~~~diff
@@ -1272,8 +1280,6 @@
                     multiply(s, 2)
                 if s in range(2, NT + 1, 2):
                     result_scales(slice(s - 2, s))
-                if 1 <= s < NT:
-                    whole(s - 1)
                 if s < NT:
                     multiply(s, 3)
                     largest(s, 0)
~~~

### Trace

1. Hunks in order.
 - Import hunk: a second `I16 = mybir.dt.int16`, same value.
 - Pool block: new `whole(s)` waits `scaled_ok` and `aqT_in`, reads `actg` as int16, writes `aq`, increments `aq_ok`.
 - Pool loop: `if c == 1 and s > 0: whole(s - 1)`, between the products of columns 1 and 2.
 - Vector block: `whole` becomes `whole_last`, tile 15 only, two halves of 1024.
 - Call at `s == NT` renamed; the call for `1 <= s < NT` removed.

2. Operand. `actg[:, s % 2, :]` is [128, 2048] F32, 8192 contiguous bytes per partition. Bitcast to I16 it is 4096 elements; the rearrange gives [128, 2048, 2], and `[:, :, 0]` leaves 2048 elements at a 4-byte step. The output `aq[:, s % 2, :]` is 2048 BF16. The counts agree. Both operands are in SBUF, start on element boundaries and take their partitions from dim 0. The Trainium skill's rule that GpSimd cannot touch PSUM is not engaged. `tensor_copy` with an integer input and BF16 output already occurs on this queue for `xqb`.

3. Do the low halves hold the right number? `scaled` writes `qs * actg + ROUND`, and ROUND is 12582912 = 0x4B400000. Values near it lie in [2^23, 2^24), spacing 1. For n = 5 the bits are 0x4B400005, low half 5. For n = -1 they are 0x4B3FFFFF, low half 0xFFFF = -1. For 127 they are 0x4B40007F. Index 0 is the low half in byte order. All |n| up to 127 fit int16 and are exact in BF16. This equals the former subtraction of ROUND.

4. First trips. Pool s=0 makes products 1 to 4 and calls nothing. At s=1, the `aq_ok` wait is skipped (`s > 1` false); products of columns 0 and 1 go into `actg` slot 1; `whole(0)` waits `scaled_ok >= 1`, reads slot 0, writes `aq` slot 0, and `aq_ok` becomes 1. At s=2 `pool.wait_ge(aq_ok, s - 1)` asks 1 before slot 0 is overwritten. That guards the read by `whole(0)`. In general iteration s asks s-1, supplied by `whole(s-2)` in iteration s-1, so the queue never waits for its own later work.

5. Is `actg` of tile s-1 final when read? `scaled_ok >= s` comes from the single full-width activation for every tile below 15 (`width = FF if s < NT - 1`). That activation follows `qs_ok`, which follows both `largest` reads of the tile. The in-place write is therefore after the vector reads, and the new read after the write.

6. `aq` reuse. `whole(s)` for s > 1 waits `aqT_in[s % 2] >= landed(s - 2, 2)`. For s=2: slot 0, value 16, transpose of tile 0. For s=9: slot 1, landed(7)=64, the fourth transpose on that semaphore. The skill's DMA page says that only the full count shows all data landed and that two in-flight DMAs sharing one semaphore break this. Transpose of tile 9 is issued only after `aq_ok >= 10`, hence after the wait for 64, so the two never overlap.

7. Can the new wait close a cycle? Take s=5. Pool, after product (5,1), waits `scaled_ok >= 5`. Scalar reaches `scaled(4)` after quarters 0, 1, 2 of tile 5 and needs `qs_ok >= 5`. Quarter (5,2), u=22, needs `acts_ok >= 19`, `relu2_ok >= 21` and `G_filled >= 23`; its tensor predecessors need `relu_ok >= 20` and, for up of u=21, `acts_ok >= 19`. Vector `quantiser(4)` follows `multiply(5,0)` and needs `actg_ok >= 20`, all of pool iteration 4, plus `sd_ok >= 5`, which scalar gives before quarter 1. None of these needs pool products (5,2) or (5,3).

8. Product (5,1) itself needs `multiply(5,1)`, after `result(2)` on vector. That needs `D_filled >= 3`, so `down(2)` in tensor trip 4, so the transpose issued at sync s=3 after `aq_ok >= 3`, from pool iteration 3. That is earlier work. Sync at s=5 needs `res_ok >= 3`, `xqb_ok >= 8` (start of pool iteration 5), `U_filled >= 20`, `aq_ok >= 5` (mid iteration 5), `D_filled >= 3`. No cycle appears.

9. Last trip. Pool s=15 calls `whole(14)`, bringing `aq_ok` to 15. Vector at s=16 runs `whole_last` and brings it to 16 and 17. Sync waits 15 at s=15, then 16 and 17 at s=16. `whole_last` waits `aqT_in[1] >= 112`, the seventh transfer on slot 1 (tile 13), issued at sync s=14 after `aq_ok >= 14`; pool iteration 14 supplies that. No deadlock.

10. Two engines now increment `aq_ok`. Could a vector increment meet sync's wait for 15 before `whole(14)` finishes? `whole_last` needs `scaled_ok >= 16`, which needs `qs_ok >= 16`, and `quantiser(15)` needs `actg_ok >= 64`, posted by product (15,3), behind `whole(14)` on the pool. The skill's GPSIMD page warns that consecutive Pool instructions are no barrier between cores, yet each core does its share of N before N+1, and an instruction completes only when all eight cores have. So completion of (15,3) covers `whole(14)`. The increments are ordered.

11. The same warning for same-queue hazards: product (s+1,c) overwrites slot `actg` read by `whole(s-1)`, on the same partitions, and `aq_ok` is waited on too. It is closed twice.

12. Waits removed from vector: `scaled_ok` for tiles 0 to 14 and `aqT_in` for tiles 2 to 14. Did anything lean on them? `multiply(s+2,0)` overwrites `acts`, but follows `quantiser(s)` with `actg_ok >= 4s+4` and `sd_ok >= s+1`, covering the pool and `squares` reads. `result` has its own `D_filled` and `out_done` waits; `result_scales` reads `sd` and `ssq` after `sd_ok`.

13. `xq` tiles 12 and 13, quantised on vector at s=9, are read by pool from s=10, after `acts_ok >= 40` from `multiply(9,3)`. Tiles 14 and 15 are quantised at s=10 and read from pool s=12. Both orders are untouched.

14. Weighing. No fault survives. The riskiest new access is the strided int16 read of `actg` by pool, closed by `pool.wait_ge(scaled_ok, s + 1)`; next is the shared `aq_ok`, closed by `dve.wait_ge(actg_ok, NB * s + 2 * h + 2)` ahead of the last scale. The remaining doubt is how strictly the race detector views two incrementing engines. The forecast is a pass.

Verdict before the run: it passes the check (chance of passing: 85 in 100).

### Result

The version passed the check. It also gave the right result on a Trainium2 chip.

WHAT YOU HAVE TO DO:
Copy out each line from the listing that contains the string "closed".

RESULT OF THE TASK:
11. The same warning for same-queue hazards: product (s+1,c) overwrites slot `actg` read by `whole(s-1)`, on the same partitions, and `aq_ok` is waited on too. It is closed twice.
14. Weighing. No fault survives. The riskiest new access is the strided int16 read of `actg` by pool, closed by `pool.wait_ge(scaled_ok, s + 1)`; next is the shared `aq_ok`, closed by `dve.wait_ge(actg_ok, NB * s + 2 * h + 2)` ahead of the last scale. The remaining doubt is how strictly the race detector views two incrementing engines. The forecast is a pass.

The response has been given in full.